Naturally instead of bringing joy, DQSH brings sympathetic outsiders to swell the tiny minority in the town who wish to expose their children to this kind of "diversity." Thus the local community (the real, geographical community) finds itself divided: private citizens protesting outside the library their taxes (or their ancestors' taxes) paid for are astonished to see police snipers (for whom they are also paying) watching them from  nearby rooves.

Berry is in favour of communities' right to protest artists' attempts to offend them (and, indeed, to be offended and to defend themselves from offence)--I don't think he anticipated the move from the desire to offend people to the desire to force them to accept the "joy" strangers offer them.

Berry, by the way, is always talking about a geographical community, which is interesting because our 21st century life is riven by rivalries between competing "communities" joined not by geographical location but by shared ideas, languages or ethnicity.

In the 20th century the divorce between geography and "community" was less obvious, at least in the urban USA, because people sharing the same religious or ethnic loyalties tended to live in the same neighbourhoods. The danger was when, say, a black member of one New York neighbourhood entered into a white (e.g. Italian) New York neighbourhood or a white guy from Evanston, Illinois for some insane reason decided to visit Cabrini Green, Chicago. (Incidentally, I notice that the Drag Queens of the DQSH I've reported on have always emerged alive and unharmed.)

However, in the 21st century, whenever anyone talks about a community it is not usually about the physical place in which they live but in the conceptual space in which they think. There is the black community, the Asian community (which somewhat overlaps the "Muslim community"), the LGBTQ+ community, the "Eastern European" community, as the Scottish papers call everyone in Scotland originating east of the Spree.

There is also, and I admit this freely, the Catholic Church and the "traditionalist community" within it, which is I can see is problematic for the bishops because they want us all to be one happy and unified flock---although I would point out the "national churches" within the Church across Canada and the United States which flourished throughout the 19th and 20th centuries. There is also, in the Church in the USA, a still-flourishing "Hispanic community."

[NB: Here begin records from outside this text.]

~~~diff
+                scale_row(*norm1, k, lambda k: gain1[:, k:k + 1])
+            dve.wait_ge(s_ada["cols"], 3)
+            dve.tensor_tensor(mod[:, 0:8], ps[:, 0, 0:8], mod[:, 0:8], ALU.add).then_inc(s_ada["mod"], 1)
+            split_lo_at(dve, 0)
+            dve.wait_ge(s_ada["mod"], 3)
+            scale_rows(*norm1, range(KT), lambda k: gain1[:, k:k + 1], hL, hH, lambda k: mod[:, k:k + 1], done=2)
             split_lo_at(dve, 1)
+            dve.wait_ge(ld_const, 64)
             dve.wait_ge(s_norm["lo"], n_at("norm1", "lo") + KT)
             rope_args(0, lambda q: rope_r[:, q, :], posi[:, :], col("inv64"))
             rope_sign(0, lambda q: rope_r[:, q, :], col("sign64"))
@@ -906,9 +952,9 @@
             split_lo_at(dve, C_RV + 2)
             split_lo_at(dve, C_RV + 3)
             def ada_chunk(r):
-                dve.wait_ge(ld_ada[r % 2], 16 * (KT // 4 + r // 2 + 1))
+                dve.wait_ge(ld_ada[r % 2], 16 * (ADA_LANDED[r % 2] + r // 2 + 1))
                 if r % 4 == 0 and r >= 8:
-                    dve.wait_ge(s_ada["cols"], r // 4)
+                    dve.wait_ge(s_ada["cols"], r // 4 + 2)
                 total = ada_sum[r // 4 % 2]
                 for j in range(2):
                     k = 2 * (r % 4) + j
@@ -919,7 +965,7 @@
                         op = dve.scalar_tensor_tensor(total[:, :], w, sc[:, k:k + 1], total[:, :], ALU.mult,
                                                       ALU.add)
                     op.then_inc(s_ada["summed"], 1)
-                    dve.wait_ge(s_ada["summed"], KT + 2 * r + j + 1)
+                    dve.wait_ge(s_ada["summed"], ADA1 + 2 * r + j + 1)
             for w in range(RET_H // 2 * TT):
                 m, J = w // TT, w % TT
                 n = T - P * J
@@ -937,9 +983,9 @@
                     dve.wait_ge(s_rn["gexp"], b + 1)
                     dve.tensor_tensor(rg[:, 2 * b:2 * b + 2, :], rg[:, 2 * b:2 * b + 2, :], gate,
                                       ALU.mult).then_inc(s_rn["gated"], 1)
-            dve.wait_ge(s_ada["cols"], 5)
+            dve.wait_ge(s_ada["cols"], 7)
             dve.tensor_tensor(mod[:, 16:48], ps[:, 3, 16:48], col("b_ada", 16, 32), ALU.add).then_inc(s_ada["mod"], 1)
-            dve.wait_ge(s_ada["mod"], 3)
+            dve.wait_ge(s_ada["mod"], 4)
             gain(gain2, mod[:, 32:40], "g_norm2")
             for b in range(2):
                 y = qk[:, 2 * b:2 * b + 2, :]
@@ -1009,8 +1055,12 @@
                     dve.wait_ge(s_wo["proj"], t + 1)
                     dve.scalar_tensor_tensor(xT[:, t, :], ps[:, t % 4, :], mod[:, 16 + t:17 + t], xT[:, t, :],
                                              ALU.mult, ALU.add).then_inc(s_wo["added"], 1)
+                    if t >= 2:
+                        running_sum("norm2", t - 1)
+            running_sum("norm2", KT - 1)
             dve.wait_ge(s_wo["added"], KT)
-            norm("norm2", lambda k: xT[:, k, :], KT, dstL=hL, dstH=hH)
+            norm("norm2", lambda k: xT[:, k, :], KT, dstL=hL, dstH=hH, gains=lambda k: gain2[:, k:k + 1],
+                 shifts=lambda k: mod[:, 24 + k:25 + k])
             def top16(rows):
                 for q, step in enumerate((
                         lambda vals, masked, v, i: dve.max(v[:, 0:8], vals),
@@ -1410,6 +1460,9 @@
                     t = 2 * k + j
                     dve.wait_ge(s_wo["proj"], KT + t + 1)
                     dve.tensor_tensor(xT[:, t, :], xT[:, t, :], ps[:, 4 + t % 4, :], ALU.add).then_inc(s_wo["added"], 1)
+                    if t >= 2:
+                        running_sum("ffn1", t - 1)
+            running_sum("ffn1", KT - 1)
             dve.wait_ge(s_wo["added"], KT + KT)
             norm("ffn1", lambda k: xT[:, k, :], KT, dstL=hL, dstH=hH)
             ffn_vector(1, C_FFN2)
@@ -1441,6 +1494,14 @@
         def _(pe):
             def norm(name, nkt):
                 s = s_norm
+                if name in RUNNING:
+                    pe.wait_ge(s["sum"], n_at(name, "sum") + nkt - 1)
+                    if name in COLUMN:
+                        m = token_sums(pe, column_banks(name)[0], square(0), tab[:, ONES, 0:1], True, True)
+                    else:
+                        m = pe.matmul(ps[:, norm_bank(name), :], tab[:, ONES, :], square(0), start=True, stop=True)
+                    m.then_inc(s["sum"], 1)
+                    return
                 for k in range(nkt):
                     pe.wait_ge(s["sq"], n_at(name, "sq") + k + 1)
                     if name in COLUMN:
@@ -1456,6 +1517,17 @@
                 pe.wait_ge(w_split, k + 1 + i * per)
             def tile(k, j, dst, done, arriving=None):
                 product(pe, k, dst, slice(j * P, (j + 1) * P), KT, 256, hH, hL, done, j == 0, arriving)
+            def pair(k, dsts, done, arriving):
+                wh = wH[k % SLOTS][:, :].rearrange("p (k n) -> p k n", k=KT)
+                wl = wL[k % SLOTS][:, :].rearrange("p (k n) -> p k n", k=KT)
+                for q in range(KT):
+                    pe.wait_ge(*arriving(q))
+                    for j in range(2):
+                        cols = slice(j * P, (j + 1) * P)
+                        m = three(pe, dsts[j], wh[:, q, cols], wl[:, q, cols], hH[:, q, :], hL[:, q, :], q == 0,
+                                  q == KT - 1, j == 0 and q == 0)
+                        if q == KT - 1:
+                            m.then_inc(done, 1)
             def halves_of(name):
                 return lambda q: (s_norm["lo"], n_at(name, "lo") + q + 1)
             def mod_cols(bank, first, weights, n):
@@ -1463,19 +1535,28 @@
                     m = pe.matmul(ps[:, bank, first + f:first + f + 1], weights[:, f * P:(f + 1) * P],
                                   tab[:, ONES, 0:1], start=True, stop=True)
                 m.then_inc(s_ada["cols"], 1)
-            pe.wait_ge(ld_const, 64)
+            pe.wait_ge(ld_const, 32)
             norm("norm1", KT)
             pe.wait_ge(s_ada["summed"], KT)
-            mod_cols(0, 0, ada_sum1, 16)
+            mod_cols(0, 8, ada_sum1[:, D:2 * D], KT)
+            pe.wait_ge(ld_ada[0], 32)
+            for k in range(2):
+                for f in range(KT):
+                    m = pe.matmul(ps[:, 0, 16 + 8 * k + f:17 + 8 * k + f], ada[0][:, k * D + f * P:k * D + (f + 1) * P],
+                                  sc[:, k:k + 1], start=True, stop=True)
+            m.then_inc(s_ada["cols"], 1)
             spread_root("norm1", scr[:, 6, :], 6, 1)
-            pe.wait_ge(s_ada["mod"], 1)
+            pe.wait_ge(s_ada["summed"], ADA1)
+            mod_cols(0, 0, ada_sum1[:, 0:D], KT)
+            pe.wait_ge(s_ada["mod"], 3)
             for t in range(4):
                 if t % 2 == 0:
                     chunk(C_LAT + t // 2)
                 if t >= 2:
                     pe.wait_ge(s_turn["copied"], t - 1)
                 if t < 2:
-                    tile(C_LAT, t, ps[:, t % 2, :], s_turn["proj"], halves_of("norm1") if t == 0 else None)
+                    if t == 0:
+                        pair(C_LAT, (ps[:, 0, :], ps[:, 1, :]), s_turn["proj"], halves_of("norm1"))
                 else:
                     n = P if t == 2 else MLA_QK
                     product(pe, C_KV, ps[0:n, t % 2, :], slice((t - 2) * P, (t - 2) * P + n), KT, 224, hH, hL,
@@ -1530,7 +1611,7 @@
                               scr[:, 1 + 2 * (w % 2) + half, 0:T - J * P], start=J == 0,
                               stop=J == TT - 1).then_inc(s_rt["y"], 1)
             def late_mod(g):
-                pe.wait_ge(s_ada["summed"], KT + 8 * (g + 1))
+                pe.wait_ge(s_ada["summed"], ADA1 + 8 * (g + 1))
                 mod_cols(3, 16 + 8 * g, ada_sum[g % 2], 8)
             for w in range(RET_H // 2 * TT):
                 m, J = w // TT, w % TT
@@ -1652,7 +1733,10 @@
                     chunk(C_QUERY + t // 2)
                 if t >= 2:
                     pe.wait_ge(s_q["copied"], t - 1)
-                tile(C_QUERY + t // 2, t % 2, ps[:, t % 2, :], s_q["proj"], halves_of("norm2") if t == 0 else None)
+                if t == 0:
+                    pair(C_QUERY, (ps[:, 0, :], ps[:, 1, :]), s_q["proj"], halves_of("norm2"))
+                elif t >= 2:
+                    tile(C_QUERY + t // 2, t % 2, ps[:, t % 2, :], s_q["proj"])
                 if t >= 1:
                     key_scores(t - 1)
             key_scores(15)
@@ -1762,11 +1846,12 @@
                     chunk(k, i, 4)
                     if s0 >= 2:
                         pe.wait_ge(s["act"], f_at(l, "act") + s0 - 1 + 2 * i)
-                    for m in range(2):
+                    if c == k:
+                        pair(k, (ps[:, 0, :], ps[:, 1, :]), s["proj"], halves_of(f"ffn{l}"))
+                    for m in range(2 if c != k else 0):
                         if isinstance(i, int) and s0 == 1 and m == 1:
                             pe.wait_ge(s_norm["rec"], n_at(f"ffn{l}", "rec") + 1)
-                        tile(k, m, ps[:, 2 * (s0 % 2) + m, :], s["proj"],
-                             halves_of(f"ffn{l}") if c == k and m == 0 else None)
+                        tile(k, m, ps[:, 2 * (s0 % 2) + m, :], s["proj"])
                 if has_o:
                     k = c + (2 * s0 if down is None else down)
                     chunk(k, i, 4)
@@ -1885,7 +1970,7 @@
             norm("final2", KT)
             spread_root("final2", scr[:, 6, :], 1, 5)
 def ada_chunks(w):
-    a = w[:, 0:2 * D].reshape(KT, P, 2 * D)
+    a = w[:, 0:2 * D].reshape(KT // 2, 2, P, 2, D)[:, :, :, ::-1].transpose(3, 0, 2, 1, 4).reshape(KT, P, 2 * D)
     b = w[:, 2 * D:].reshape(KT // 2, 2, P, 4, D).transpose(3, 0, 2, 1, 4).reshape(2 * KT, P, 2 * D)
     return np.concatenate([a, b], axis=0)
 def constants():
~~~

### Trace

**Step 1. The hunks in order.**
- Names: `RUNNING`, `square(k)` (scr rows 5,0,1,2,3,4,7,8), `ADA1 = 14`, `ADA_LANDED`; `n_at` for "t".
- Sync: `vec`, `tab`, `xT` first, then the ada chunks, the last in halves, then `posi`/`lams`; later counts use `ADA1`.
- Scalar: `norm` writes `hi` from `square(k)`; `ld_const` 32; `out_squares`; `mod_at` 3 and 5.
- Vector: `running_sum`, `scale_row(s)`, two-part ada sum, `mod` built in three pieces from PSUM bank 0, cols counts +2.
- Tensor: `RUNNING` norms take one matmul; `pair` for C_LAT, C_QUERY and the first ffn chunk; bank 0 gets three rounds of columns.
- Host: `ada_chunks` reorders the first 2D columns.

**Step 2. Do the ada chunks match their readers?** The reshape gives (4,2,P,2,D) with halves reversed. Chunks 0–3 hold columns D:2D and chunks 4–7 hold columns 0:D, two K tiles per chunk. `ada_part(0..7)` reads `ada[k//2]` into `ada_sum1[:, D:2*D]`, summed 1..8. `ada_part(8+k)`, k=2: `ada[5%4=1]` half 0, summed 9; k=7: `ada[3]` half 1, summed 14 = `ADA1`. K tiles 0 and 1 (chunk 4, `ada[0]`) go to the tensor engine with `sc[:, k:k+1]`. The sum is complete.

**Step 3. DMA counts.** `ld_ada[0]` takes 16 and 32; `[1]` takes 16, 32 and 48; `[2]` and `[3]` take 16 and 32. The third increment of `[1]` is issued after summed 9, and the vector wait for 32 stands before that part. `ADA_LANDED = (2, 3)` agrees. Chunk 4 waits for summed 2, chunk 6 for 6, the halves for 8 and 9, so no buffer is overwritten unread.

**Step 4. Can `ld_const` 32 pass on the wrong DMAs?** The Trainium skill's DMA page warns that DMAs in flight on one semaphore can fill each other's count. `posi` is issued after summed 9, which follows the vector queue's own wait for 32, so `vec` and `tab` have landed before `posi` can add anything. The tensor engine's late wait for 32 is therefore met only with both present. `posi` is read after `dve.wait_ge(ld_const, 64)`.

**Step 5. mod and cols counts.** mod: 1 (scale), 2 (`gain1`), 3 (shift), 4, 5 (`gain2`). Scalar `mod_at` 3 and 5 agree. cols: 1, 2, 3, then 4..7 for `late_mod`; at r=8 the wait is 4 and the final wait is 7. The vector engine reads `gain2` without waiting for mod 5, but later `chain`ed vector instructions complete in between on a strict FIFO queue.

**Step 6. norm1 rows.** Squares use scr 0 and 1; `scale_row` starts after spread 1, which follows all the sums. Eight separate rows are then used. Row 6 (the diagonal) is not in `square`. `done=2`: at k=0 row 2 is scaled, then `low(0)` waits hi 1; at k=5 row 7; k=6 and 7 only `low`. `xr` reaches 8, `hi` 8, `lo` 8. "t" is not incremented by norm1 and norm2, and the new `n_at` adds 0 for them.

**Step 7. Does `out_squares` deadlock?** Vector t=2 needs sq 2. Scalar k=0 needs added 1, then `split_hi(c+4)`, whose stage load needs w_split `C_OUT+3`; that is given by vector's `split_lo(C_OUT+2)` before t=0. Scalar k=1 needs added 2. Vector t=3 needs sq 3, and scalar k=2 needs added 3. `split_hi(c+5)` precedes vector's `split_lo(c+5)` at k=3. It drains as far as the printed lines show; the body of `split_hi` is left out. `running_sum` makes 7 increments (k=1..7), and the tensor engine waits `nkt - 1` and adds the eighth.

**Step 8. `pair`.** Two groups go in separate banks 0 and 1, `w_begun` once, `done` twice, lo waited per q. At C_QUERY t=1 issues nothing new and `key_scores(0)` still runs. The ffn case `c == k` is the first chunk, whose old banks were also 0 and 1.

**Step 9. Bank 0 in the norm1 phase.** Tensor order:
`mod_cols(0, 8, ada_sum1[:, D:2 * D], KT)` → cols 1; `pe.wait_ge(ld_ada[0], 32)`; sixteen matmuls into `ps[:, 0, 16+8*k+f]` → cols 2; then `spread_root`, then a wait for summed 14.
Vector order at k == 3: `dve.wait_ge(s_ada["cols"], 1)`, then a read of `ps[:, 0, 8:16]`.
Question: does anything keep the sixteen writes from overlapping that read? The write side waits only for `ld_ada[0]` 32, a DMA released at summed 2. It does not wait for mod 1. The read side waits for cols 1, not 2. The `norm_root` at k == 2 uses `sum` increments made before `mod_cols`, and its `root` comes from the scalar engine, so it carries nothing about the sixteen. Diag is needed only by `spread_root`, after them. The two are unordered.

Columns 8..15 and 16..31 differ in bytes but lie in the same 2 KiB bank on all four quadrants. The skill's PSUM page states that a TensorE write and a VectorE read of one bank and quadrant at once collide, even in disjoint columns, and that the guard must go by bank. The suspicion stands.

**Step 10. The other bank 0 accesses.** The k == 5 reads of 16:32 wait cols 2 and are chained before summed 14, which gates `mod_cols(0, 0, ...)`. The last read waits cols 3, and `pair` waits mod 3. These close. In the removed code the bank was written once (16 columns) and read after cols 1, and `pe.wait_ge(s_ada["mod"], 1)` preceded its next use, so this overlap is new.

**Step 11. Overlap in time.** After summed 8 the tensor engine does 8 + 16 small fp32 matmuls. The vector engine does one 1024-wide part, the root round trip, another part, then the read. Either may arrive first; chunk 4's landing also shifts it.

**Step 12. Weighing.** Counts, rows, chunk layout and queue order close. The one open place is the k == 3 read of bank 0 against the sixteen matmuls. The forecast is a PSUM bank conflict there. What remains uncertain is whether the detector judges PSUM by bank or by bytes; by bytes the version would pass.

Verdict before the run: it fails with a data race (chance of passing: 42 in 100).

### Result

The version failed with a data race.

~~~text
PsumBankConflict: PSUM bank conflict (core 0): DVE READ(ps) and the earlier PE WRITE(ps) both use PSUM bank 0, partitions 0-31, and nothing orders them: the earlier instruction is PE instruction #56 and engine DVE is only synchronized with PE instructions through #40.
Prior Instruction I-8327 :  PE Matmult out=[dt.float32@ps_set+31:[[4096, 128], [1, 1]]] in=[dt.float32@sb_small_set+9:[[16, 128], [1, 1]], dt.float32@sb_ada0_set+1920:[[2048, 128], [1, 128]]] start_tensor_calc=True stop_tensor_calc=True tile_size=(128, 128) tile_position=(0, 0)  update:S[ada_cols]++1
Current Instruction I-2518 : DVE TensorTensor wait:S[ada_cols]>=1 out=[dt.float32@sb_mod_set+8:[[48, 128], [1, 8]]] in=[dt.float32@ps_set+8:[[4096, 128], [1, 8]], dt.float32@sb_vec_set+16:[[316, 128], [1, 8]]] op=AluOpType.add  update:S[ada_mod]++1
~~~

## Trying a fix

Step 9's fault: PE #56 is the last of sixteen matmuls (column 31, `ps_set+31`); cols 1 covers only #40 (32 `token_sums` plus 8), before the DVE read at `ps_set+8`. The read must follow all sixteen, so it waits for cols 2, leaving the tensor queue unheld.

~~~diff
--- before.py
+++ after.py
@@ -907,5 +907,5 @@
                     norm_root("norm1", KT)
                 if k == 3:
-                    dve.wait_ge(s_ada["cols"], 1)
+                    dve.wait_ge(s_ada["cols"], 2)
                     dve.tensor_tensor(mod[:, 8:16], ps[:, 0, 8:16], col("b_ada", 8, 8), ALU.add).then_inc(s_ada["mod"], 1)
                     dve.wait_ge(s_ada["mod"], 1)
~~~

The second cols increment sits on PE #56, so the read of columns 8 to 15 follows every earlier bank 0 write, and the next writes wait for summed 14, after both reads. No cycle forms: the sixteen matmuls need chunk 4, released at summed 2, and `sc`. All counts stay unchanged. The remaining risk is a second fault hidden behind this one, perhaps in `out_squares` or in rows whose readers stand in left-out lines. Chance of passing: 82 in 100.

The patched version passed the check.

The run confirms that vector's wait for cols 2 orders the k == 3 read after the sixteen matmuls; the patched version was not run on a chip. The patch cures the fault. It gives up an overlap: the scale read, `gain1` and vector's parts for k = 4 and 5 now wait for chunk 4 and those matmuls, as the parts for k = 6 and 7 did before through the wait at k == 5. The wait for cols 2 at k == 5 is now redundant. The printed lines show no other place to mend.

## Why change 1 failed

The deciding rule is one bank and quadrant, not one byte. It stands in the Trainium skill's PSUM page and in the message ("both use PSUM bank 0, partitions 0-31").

The Catholic "traditionalist community" is nothing to sneeze at, for we are so counter-cultural, it can be difficult for us to feel at home anywhere outside it. We are also happy to welcome fellow traditionalists from across the world into our gin-quaffing circles. Therefore, thinking about my own geographical community, neighbours to our left and right and downstairs, is rather a new thing for me. So far what joins us, besides being compelled by the state to remain near each other (or pretend to) 23 hours of the day, is that we put each other's bins out. Putting each other's bins out is like the seed of geographical community showing its first sprout.